AhlulBayt News Agency

source : Ncregister
Saturday

13 September 2014

11:00:37 AM
637446

Bishops of Philippines Declare Day of Prayer for Peace in Iraq and Syria

The bishops of the Philippines have appealed their faithful to join in a national day of prayer in solidarity with persecuted Christians, especially those suffering in Iraq and Syria under the Islamic State.

Photo: A family of Iraqis displaced by the Islamic State who have taken shelter at a Syriac Catholic shrine in Erbil

The bishops of the Philippines have appealed their faithful to join in a national day of prayer in solidarity with persecuted Christians, especially those suffering in Iraq and Syria under the Islamic State.

During a Sept. 2 meeting, the Catholic Bishops’ Conference of the Philippines unanimously set the upcoming Sept. 14 as a National Day of Prayer for Peace.

The day of prayer coincides with the celebration of the feast of the Exaltation of the Cross.

“We request the Most Reverend Archbishops and Bishops to oblige all priests to celebrate all Masses that day for the special intentions of the persecuted Christians in Syria and Iraq,” said Archbishop Socrates Villegas of Lingayen-Dagupan, who is also president of the Filipino bishops’ conference.

He exhorted all Church leaders and the faithful to mark the day with particular prayer intentions for the modern-day martyrs, and appealed for a special charity fund in supporting the persecuted victims in Iraq and Syria.

“In all our Masses on the feast of the Holy Cross, let us unite ourselves with our suffering brothers and sisters, commending to the God who is our hope their pains, their shattered lives and dreams, their bereavement, and their loss.”

“The Gospel of peace, love and brotherhood is under siege in many parts of the world, especially in Iraq and Syria”, noted Archbishop Villegas, who urged Filipinos to respond first and foremost through “prayer, accompanied by charity and solidarity.”

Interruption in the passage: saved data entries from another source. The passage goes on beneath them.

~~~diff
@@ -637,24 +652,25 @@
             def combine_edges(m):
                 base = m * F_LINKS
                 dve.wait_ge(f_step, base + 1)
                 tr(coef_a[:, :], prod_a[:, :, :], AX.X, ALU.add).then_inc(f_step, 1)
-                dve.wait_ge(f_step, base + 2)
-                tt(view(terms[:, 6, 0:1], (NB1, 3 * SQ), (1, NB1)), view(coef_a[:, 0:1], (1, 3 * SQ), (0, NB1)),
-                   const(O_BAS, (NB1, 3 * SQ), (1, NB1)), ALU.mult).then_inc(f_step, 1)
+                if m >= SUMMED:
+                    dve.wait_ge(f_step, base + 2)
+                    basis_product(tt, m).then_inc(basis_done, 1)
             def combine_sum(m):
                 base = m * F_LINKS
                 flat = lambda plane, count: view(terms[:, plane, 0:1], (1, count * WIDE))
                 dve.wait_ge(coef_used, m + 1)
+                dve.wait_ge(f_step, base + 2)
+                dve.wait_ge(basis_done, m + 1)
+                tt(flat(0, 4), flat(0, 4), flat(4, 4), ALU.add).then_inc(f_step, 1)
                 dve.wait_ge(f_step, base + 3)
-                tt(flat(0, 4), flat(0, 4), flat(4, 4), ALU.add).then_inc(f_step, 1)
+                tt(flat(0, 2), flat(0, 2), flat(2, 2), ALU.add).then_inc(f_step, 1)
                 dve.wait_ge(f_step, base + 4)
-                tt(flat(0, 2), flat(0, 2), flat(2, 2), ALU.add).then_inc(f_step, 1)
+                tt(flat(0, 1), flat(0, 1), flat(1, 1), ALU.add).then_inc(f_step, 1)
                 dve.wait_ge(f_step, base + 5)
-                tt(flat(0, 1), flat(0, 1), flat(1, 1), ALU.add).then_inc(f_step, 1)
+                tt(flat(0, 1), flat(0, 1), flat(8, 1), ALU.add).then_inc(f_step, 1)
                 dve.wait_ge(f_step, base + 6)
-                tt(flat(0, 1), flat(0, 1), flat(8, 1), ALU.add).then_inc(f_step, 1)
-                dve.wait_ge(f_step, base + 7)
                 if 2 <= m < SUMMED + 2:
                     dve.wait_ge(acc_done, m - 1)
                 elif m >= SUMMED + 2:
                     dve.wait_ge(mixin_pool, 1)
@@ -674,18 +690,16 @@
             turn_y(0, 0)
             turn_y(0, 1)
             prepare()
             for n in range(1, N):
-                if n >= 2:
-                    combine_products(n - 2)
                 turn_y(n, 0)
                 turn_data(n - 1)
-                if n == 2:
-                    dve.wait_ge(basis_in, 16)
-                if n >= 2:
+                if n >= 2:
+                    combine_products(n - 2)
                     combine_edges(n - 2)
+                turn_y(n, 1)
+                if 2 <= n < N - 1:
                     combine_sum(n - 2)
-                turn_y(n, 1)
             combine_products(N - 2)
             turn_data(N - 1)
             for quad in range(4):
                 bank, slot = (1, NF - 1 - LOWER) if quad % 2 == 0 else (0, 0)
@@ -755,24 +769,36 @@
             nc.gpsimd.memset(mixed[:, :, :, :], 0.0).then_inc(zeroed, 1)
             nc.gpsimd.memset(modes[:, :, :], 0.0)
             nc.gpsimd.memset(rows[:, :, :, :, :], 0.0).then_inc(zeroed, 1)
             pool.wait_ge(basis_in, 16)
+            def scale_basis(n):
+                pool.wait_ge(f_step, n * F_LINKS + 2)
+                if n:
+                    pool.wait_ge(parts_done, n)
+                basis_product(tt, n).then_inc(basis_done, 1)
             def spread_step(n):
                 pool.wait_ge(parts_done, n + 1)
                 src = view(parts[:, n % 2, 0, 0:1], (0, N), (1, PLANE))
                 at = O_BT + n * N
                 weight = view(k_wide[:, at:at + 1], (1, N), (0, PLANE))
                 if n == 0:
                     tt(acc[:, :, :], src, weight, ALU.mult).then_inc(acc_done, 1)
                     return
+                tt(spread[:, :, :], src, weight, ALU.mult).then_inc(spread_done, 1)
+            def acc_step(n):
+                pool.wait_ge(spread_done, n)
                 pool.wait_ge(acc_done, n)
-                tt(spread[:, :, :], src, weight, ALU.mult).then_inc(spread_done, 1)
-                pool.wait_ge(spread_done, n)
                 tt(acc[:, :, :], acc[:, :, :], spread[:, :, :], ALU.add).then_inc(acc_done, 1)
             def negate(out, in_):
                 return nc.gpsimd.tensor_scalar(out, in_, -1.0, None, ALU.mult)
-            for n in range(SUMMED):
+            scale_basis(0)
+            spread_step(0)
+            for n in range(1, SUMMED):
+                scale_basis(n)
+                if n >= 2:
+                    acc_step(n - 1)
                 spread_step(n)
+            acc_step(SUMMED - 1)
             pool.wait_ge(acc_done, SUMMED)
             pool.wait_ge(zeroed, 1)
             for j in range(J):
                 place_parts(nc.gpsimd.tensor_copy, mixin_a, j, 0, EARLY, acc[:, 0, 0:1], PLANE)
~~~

Archbishop Villegas observed that “helpless and defenseless persons are victims of a brutal imposition of a rigid and unforgiving version of faith,” adding that “religion is as much a victim, for those who kill and slaughter, wound and maim, destroy and burn in the name of God, send the world the awful message that religion divides, that faith is oppressive, that belief can engender so much unkindness.”

He appealed to the faithful to pray for the persecuted Christians who now “see no way out of the misery that has been visited on them, the God who opens paths through the sea and ways in the desert, may make a way for them to the future that can only be his gift.”

“We must be generous, and the fact that we have our own needs here in the Philippines does not excuse us from the Christian obligation of sharing with our suffering brothers and sisters in Iraq and Syria from our own need.”

All donations received by the Catholic Bishops’ Conference of the Philippines by Sept. 30 will be sent immediately to the apostolic nunciatures to Iraq and Syria for distribution to those in need.

The Islamic State, a Wahhabi Islamist group, emerged earlier this year as one of the rebel groups fighting in the Syrian civil war. This spring it spread its operations to Iraq, taking control of Mosul and swaths of territory in the country’s north and west.
It has now established a caliphate in the territory it controls across Iraq and Syria.

The Islamic State has persecuted all non-Wahhabi persons in its territory: tens of thousands of Christians, Yazidis, and Shia and Sunni Muslims have all fled the caliphate.

During his July 2 Mass at the chapel of the St. Martha residence, Pope Francis said that “the persecution of Christians today is even greater than in the first centuries of the Church, and there are more Christian martyrs today than in that era.”